We then went and looked at our Gamma Knife experience for tumors treated with an MRI within a month of their actual Gamma Knife MRI. And what we found is that the pre-SRS scan, basically for patient selection, to the time at which they actually had their Gamma Knife treatments stand when their head frame or head was placed in a frame, we found is that treatment, that the tumor volume at time of treatment was actually 1.35 times the actual size if there was a 14-day delay, and this roughly equated to a 0.2-millimeter growth per day of those tumors. And what we found is that there were specific risks via features that increased the likelihood of growth during this time, one was the certain subtypes of tumors. In lung cancer, we've seen sarcoma mass grow much faster, and brain mets, sarcoma doesn't go to the brain that much, we saw that melanoma grew much faster. In order to actually fully encompass the tumors, we would have needed increasing margin based on the actual buying size of the tumors in order to encompass your target. For instance, if you were going to do a pre-plan, as we now can, what we found is that once tumors were at least 2cc in size, you needed a margin of almost 4 millimeters in order to truly encompass that tumor at a time of treatment. So that is far too much margin than you would ever want to add.
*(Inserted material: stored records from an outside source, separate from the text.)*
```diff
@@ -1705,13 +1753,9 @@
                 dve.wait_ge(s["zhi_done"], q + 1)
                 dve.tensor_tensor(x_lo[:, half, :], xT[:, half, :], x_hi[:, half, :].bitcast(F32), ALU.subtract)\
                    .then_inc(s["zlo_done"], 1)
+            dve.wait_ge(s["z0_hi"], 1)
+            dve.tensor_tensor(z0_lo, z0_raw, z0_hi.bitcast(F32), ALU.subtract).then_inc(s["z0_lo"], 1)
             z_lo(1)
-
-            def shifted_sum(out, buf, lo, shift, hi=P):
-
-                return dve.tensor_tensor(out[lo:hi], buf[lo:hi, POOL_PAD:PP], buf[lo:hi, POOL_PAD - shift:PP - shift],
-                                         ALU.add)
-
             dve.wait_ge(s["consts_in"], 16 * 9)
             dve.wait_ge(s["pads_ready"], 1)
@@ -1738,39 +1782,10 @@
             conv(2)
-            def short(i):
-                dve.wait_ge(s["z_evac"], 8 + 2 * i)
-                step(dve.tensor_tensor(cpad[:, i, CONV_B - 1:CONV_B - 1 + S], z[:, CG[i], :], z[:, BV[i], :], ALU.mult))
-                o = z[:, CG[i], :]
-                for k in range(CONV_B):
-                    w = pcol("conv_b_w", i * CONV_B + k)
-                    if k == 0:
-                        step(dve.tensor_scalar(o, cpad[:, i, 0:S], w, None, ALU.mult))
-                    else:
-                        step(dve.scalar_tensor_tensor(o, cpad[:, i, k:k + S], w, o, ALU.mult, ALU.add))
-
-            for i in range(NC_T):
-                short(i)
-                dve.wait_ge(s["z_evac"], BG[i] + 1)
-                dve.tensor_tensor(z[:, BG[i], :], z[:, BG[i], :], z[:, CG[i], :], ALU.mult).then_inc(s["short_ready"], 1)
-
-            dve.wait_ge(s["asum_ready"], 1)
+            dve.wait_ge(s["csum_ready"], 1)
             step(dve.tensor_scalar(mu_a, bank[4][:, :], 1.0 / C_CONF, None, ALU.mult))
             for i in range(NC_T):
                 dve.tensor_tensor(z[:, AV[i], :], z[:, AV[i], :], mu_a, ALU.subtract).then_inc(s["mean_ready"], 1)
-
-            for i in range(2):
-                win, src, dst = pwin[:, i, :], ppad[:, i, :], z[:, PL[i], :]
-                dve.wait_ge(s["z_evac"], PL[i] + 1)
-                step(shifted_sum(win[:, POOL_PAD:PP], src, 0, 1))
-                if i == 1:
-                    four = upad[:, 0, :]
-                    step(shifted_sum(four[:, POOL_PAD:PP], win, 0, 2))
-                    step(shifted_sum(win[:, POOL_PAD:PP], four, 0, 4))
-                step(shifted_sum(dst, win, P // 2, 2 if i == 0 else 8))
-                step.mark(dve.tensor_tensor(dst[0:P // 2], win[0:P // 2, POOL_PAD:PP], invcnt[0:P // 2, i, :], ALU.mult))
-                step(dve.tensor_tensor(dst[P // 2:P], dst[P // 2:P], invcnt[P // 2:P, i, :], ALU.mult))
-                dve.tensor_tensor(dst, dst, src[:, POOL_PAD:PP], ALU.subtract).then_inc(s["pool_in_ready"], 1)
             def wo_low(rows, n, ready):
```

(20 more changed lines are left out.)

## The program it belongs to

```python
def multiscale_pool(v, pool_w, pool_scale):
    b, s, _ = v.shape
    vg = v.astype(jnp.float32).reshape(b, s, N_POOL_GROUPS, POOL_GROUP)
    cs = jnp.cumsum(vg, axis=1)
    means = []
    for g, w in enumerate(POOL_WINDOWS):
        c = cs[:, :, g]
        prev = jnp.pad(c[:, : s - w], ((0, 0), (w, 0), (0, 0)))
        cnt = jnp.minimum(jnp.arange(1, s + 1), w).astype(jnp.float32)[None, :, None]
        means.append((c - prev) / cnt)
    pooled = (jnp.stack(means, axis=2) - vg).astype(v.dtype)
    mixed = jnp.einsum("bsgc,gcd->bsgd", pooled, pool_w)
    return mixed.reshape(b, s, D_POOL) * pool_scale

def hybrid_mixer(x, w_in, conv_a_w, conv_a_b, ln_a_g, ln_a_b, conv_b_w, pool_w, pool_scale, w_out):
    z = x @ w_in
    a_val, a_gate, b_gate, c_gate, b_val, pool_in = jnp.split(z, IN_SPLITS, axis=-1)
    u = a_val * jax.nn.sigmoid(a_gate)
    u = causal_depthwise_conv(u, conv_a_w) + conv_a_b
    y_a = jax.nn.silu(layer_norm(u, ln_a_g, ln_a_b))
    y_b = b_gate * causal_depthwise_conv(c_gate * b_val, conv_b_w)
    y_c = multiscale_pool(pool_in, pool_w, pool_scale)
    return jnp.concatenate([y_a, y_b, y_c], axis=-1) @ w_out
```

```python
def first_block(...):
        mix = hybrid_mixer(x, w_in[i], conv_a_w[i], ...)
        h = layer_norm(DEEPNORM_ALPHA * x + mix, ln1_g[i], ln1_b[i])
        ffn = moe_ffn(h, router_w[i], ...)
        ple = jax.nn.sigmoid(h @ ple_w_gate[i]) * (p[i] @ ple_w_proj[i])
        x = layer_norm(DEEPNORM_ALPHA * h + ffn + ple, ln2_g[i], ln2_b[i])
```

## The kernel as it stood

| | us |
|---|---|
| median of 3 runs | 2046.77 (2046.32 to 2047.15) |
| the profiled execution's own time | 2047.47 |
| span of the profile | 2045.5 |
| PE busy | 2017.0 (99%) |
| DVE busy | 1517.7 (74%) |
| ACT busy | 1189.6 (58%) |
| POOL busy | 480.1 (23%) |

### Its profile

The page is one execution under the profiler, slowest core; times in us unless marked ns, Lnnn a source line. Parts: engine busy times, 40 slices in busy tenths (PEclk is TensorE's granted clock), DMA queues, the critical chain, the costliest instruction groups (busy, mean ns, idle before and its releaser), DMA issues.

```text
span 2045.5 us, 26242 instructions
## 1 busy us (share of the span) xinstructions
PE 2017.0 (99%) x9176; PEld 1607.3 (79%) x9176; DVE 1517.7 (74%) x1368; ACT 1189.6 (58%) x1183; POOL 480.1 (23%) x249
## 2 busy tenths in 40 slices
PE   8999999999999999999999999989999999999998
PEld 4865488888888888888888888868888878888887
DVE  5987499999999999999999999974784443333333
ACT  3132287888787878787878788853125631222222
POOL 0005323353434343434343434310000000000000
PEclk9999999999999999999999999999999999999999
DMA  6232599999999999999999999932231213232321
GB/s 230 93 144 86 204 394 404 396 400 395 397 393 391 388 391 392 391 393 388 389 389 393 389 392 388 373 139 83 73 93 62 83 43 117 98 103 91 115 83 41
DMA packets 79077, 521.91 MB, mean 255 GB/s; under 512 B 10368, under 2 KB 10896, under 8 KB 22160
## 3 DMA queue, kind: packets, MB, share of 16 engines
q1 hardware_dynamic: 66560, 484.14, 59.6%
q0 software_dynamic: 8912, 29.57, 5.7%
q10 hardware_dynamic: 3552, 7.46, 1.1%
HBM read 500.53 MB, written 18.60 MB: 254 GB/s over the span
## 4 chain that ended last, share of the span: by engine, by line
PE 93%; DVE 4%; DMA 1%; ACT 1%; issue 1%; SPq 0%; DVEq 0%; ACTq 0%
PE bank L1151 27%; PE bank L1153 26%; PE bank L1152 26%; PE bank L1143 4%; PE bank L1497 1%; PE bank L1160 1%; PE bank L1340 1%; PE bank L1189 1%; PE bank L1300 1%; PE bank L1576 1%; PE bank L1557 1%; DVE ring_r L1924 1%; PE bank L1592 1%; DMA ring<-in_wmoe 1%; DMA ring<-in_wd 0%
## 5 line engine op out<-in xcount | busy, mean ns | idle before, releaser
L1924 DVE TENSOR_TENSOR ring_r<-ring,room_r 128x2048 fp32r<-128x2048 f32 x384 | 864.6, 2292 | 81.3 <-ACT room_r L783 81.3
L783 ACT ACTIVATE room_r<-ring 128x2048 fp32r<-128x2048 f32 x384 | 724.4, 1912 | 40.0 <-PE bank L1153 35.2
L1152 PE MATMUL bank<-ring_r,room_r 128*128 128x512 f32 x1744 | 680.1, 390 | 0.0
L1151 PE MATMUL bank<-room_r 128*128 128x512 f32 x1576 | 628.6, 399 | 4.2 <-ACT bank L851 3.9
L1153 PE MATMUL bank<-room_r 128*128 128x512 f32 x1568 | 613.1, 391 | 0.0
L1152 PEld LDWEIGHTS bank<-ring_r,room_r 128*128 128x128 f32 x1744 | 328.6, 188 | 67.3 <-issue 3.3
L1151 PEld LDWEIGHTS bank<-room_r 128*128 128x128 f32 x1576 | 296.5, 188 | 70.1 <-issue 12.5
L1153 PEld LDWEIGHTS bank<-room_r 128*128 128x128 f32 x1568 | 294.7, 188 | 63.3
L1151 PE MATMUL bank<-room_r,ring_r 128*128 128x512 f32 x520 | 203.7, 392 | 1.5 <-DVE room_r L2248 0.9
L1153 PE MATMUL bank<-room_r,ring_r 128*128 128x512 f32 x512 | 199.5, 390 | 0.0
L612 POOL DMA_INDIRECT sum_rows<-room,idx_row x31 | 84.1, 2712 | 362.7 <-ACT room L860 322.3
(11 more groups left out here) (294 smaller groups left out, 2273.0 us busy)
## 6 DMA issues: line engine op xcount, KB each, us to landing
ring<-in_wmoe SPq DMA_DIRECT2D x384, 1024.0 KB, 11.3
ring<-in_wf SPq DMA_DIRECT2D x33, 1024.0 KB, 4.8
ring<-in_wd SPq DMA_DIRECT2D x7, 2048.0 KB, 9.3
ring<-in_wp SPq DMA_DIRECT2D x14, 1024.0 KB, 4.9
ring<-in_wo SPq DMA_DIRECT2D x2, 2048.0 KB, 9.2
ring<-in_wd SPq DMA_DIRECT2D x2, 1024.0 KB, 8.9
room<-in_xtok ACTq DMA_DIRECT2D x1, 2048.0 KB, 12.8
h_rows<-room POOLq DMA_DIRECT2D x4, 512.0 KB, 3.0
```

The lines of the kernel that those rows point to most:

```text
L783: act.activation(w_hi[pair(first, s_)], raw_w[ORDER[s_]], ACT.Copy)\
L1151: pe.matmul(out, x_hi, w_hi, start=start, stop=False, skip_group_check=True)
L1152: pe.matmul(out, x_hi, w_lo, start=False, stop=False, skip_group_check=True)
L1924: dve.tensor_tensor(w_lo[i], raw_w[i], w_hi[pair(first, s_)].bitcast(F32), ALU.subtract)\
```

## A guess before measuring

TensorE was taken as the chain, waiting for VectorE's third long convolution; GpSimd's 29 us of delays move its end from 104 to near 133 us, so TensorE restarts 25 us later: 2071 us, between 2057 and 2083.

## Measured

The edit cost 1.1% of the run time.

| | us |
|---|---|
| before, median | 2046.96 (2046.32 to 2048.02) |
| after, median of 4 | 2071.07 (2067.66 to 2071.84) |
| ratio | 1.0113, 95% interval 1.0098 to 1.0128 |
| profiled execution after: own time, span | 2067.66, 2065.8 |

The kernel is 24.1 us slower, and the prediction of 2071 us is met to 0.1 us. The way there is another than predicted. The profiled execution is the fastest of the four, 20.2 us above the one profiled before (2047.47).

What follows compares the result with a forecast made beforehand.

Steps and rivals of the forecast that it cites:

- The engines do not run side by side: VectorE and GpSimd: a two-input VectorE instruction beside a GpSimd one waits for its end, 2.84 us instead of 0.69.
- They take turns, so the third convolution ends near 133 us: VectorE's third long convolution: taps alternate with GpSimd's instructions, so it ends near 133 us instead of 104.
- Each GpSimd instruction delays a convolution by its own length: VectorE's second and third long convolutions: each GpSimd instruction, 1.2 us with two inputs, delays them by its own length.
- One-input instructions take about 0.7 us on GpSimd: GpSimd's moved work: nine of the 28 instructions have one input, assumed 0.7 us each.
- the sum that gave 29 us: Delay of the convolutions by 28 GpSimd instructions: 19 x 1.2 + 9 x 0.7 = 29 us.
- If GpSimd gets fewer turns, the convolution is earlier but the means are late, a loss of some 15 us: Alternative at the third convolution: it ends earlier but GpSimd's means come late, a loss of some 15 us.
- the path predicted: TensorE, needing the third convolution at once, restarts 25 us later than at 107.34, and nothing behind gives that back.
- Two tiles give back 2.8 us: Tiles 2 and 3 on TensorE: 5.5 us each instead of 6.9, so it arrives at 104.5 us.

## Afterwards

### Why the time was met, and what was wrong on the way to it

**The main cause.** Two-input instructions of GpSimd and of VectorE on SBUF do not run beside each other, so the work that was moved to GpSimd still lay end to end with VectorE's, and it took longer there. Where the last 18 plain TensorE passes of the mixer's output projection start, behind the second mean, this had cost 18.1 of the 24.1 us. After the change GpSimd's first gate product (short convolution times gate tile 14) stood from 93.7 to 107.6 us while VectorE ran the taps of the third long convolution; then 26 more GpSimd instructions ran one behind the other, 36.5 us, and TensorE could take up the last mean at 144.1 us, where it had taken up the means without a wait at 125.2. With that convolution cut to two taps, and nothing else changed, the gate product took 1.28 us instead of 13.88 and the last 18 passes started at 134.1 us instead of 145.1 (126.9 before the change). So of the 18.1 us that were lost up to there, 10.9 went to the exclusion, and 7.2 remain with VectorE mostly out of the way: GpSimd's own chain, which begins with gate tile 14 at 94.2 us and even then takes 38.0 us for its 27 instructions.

We also found that patients that were not receiving systemic therapy at the time, we no longer really stopped that, we just interdigitate our radiosurgery between cycles, if they're getting cycles, or we just have them continue their systemic therapy in general if it's just oral therapy, but if they were not having systemic therapy, they had much higher rates of growth. It's always nice to get corroboration from other institutions. Another institution evaluated their pre-planning where they would get an MRI, they would generate a pre-plan, here they generated in 34 patients and 59 targets. They found that if the MRI they're using their pre-plan for was more than 7 days old when they got an MRI, at the time of treatment, they found that they had to change their plans 78% of the time. If there was at least 7 days, if it was less than or equal to 7 days, they still had to change it 41% of the time. So as we start to get down to the nitty-gritty, eventually, it reaches a point where you start to go, how much of this is real volumetric change over growth within that first week and how much of that is potentially just changes due to distortion between one magnet on one day and one magnet another day in the same patient?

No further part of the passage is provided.